Problem details
What lines in the data hold the string "reference"? Show them.

*** Information given ***

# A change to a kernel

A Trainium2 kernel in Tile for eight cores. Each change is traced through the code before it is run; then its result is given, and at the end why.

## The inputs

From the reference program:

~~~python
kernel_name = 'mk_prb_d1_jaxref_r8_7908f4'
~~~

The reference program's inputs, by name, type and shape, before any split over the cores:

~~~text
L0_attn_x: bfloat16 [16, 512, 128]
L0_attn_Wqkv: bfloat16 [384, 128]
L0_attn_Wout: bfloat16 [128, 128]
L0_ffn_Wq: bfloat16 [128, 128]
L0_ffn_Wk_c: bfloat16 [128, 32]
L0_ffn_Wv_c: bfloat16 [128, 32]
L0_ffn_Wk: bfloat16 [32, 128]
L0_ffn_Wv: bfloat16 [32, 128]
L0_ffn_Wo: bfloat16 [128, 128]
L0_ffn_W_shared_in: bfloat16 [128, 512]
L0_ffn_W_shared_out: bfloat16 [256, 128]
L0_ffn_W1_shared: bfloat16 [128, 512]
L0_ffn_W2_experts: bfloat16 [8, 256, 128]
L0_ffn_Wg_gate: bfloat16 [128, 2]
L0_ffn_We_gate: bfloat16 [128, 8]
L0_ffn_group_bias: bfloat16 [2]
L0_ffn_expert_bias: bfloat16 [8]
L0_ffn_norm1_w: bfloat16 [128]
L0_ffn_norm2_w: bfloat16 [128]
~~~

*** End of Information given ***

Result
From the reference program:
The reference program's inputs, by name, type and shape, before any split over the cores:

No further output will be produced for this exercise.